The market’s enthusiasm for massive growth immediately following last year’s US presidential election waned significantly after healthcare initiatives failed to materialize, infrastructure spending stalled and geopolitical tensions flared. While we were skeptical of too much optimism at the start of the year, we now think pessimism may be too strong as fundamentals slowly and steadily improve.
Global growth continues to increase from the low levels seen in 2015 and 2016. While stubbornly low inflation does persist, deflation fears have abated as inflation is beginning to show signs of life from what we believe is the long, slow bottoming process. The monetary policy accommodation from central bankers around the world is helping to underpin low policy rates as they continue to take a measured and well-communicated approach to rate normalization, even as they begin to decrease accommodation.
Looking ahead, we see US growth in the 2% range for the rest of the year, and perhaps slightly higher into 2018. Global growth is also picking up, but we believe it will continue to be moderate. Our top investment theme remains that spread sectors should outperform Treasuries and sovereign bonds, and we continue to favor emerging markets as the best opportunity for superior performance going forward.
- Most spread sectors performed very well over the quarter with emerging markets (EMs) continuing to lead the way and offering the best opportunities.
- In both investment-grade and high-yield, spread compression is behind us, so our focus is on name selection, even more than on industry selection.
US Economic Outlook
- We continue to believe in moderate US growth, looking for 2% the rest of this year and perhaps slightly higher into next year with the potential for a boost from fiscal policy.
- The US inflation backdrop is very subdued and continues to puzzle the Federal Reserve (Fed), with Fed Chair Janet Yellen earlier claiming it is “transitory” and more recently calling it “temporary”; she nevertheless seems resolved to move ahead with the balance sheet unwind and another rate hike this December.
- Headwinds facing US growth include underemployment, political gridlock—as evidenced by the failed healthcare bills, delayed infrastructure spending and non-specific plans for tax reform—but a significant tailwind has been successful, pro-growth deregulation. Regarding tax reform, we think tax cuts are more likely than systemic changes, and implementation is probable.
- With a new Fed Chair expected in February 2018, we’ve been consistent in our belief that President Trump will nominate a dovish Republican and our pick from August, Jerome Powell, is still in the running.
Global Economic Outlook
- Global growth was positive but declining from 2013 to 2016, while it has started to go back up modestly this year.
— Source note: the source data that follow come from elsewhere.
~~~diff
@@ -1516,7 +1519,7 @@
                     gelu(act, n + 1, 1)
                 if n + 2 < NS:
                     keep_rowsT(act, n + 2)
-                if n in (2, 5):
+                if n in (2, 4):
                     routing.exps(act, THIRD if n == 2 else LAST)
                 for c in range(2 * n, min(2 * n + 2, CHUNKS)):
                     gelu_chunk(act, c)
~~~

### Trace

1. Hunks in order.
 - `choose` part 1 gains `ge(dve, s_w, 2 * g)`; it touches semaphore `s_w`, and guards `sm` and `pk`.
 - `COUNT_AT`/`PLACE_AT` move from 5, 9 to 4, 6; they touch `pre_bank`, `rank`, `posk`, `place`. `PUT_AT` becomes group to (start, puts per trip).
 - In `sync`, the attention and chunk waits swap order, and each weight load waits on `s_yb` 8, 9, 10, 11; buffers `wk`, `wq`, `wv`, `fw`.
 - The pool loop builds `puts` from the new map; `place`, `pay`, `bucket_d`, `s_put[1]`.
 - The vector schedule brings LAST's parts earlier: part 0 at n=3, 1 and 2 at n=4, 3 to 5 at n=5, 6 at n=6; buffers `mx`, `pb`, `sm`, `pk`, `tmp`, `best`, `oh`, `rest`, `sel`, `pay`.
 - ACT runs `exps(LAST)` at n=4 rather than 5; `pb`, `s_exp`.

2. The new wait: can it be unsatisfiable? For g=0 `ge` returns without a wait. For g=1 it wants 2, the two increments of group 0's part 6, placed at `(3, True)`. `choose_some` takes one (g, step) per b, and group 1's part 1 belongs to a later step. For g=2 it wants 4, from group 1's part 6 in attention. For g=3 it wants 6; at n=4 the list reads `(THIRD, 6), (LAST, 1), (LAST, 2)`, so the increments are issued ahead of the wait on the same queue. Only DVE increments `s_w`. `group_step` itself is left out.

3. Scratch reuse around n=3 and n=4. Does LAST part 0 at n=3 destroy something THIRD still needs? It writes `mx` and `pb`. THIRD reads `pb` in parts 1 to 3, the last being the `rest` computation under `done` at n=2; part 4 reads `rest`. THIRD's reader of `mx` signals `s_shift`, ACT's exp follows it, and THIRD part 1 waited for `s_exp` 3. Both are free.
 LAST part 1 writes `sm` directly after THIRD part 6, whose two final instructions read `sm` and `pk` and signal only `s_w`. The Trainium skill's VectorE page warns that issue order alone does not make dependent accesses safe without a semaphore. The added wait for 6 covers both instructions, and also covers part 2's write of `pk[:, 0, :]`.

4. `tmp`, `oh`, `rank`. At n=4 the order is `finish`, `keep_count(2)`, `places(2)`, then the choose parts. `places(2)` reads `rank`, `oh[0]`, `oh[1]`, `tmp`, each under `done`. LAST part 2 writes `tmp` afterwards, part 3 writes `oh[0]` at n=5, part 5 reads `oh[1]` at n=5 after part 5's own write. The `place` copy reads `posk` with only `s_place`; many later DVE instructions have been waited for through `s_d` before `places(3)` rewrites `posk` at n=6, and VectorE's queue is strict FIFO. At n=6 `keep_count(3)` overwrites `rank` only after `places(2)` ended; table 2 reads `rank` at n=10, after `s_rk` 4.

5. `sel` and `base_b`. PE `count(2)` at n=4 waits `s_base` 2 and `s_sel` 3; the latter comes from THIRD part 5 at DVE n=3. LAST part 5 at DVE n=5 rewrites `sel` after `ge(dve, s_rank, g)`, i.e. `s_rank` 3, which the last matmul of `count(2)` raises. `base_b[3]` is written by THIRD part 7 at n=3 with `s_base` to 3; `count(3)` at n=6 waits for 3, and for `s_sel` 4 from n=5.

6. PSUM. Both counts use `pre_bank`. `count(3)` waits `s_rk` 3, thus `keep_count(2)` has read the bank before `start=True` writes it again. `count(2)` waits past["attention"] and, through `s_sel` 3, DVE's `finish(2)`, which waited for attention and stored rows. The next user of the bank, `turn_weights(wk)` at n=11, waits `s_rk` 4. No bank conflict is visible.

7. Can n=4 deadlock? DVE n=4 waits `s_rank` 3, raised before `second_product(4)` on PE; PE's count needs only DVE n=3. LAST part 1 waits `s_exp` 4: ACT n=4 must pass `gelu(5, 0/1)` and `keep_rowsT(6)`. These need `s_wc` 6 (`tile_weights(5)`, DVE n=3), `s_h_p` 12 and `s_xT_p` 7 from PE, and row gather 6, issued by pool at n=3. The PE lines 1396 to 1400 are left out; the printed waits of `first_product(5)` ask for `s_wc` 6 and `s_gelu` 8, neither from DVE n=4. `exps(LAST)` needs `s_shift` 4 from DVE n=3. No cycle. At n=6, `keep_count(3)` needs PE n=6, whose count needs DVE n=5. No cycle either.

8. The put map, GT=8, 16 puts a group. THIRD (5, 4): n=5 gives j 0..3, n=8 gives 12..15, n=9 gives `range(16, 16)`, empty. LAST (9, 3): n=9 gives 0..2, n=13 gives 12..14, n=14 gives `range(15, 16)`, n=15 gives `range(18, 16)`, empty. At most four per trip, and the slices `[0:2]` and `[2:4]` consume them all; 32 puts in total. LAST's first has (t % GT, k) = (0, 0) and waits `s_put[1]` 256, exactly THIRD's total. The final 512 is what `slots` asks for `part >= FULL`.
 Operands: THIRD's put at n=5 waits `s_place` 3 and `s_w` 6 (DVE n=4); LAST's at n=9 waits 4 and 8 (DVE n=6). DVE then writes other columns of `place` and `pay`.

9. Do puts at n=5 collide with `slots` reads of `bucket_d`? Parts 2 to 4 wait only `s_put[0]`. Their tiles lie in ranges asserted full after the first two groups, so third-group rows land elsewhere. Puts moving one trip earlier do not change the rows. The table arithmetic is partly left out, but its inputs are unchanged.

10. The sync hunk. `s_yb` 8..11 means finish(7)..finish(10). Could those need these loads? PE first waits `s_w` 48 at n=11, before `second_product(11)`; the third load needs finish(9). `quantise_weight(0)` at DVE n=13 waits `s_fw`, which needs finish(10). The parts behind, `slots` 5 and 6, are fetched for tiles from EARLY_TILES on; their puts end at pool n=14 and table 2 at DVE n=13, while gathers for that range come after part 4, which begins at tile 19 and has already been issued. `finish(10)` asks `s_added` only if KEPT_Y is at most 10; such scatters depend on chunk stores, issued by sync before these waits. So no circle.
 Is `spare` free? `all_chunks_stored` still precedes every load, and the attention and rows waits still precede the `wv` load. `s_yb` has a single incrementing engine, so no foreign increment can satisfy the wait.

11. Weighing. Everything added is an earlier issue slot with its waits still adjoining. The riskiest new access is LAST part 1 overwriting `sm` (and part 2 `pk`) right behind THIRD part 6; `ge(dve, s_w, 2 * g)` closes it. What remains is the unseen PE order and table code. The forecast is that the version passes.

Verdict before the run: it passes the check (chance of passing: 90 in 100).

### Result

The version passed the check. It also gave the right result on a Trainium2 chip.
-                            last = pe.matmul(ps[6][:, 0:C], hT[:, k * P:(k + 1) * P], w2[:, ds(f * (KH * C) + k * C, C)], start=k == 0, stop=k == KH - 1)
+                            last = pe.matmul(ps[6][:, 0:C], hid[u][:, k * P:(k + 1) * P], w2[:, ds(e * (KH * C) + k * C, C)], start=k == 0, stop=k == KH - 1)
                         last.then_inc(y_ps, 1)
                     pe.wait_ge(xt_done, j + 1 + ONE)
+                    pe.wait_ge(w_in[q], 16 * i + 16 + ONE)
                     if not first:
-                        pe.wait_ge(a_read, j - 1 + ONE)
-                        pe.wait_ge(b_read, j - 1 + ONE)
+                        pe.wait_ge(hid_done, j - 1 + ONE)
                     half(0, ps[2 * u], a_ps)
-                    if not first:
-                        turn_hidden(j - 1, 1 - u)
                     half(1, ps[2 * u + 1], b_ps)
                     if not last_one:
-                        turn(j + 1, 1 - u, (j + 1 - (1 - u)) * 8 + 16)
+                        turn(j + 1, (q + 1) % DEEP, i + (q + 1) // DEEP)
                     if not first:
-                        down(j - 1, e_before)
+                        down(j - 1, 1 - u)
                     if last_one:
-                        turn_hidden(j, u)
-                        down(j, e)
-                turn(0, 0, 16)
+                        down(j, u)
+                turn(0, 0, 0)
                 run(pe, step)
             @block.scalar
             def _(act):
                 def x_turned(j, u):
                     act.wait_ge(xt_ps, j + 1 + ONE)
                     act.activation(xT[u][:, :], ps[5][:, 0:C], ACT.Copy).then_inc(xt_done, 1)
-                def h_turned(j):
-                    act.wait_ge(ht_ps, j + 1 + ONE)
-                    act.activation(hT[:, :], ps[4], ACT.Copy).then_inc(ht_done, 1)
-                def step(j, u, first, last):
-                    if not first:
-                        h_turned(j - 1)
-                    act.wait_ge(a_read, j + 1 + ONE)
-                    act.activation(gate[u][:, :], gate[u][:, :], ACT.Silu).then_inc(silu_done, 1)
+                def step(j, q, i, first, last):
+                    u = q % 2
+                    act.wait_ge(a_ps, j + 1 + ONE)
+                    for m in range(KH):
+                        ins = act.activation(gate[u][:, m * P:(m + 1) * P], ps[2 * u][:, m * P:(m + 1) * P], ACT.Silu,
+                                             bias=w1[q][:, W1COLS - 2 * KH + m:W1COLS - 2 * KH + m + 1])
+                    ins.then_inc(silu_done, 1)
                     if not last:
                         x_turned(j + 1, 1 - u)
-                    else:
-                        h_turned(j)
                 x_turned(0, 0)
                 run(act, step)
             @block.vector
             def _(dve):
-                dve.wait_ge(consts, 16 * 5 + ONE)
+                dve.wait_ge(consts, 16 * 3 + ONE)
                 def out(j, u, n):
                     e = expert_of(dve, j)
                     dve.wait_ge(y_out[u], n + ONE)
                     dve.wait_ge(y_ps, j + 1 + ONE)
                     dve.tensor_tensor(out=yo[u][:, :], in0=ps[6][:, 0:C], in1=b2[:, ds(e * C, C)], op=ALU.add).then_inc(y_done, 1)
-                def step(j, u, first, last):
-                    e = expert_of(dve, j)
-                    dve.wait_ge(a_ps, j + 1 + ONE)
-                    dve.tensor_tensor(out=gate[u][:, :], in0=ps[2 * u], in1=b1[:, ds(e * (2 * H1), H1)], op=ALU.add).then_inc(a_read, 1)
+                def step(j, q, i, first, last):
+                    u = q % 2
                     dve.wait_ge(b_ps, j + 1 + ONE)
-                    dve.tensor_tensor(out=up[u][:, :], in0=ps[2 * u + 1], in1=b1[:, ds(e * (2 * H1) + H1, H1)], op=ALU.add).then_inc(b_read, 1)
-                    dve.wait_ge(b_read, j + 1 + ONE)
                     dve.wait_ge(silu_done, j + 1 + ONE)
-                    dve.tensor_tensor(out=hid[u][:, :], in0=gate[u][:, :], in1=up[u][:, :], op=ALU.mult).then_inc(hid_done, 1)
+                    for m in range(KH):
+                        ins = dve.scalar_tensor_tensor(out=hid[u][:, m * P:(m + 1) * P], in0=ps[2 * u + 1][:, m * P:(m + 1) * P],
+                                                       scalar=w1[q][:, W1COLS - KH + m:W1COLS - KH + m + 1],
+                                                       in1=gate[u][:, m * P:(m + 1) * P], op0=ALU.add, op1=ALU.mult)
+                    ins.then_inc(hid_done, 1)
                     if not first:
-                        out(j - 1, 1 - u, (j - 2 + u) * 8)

We think growth will be very slow and restrained due to global headwinds.
- The greatest headwind to global growth is debt, which is now higher than it was at the end of the Great Financial Crisis.
- The low-inflation, low-growth backdrop means that central bank policy will generally continue to be very accommodative —underpinning low rates—especially by the European Central Bank and Bank of Japan (BoJ).
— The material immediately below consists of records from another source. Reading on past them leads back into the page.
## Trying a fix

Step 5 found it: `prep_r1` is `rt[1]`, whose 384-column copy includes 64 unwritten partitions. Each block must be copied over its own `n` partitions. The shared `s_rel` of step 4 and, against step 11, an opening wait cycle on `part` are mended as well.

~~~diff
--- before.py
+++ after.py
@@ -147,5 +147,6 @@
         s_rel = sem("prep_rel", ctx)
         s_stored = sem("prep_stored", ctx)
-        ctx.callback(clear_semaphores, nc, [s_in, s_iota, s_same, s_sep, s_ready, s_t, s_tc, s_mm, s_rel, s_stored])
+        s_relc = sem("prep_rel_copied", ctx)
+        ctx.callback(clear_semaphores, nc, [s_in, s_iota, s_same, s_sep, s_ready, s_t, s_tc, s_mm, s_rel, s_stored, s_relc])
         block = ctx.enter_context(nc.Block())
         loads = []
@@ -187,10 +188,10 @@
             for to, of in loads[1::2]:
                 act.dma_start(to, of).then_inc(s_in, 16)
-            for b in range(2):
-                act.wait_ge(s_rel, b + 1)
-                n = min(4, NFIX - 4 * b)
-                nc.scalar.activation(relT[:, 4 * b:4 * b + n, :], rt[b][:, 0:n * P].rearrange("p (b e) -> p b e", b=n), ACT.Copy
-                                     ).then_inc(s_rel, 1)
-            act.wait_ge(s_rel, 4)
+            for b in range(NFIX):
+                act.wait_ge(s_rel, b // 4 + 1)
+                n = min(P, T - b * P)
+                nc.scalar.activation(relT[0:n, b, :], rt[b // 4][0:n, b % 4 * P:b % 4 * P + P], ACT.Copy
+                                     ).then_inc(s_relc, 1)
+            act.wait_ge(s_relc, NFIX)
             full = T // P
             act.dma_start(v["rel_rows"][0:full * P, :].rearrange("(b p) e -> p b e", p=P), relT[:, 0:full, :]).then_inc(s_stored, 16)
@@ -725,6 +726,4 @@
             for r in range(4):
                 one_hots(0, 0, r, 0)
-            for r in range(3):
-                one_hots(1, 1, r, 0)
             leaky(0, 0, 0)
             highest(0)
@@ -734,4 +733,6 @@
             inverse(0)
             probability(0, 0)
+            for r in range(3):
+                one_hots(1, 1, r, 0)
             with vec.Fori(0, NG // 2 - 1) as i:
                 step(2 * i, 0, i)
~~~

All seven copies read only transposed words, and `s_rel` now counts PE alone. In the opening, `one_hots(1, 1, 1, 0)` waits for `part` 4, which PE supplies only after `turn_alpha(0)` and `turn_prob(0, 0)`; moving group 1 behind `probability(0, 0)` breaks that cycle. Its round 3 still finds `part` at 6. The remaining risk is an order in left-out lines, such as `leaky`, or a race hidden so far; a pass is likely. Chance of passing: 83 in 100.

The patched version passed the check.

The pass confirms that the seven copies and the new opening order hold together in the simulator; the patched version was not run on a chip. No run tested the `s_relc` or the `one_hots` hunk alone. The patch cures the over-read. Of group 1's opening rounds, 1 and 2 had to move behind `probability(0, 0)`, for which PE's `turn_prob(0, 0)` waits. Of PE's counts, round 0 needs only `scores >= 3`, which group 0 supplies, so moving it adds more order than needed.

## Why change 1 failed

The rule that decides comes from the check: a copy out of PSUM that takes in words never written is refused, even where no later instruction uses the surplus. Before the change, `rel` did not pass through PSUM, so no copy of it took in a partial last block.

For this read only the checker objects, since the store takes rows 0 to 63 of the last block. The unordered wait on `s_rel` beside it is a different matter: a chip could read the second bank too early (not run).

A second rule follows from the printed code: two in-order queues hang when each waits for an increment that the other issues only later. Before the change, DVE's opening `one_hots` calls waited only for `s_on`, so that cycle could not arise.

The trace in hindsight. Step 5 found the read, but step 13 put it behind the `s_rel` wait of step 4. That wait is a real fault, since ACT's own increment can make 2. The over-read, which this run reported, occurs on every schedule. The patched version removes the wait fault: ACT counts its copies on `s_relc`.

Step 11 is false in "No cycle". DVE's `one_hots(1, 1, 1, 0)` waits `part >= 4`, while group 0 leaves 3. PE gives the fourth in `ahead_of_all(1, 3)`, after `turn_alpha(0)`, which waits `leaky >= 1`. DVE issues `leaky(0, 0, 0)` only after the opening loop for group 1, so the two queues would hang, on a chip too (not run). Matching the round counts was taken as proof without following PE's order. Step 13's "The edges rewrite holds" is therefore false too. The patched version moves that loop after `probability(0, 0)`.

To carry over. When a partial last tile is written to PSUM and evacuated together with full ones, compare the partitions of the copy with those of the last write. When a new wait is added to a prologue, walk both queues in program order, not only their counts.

- Europe: A temporary inflation pop after Brexit has been replaced by softness. The Bank of England has signalled its intent to get on a path of tightening, but given the softness, we are skeptical of meaningful tightening.
- Japan: Accommodation by the BoJ has been extraordinary but Japan’s inflation rate is barely above zero and continues to be very stubborn and slow to move.
- China: With the help of considerable stimulus, growth has improved and stayed strong. China’s currency is ceasing to deteriorate, and now beginning to improve.
Chart: Finding value in Emerging Markets: Effective Exchange rate by country
Chart shows EM valuations as a percetentage of their full value (100), according to the Bank of International Settlements.
Source: Bloomberg and Bank of International Settlements as of 4 October 2017. Past performance is no guarantee of future results. Please find definitions in the disclaimer.
- Most spread sectors performed well over the quarter, with EM once again leading the way.
- Investment-grade: We are focusing on industries that are deleveraging, with a keen eye on avoiding the underperformers; this is truly a stock-picker’s market.
- High-yield: Spreads have narrowed as defaults have declined, with ex-commodity defaults very low.
- Agency mortgages: The fundamentals for real estate and consumers are constructive and we believe these sectors continue to look attractive on a risk-adjusted basis.
- EM: Valuations look attractive both on a historical basis and relative to developed markets, particularly given a better global recovery, lower risks in China and commodity stabilization.
We think the Republican Party needs to get some things done before the 2018 elections or it risks a big backlash at the polls. Tax cuts look promising. Given the multiple factions within the party, however, approving them will not likely be easily accomplished.
If we’re wrong and global growth and inflation pick up rapidly, then we would have to expect central banks to tighten meaningfully.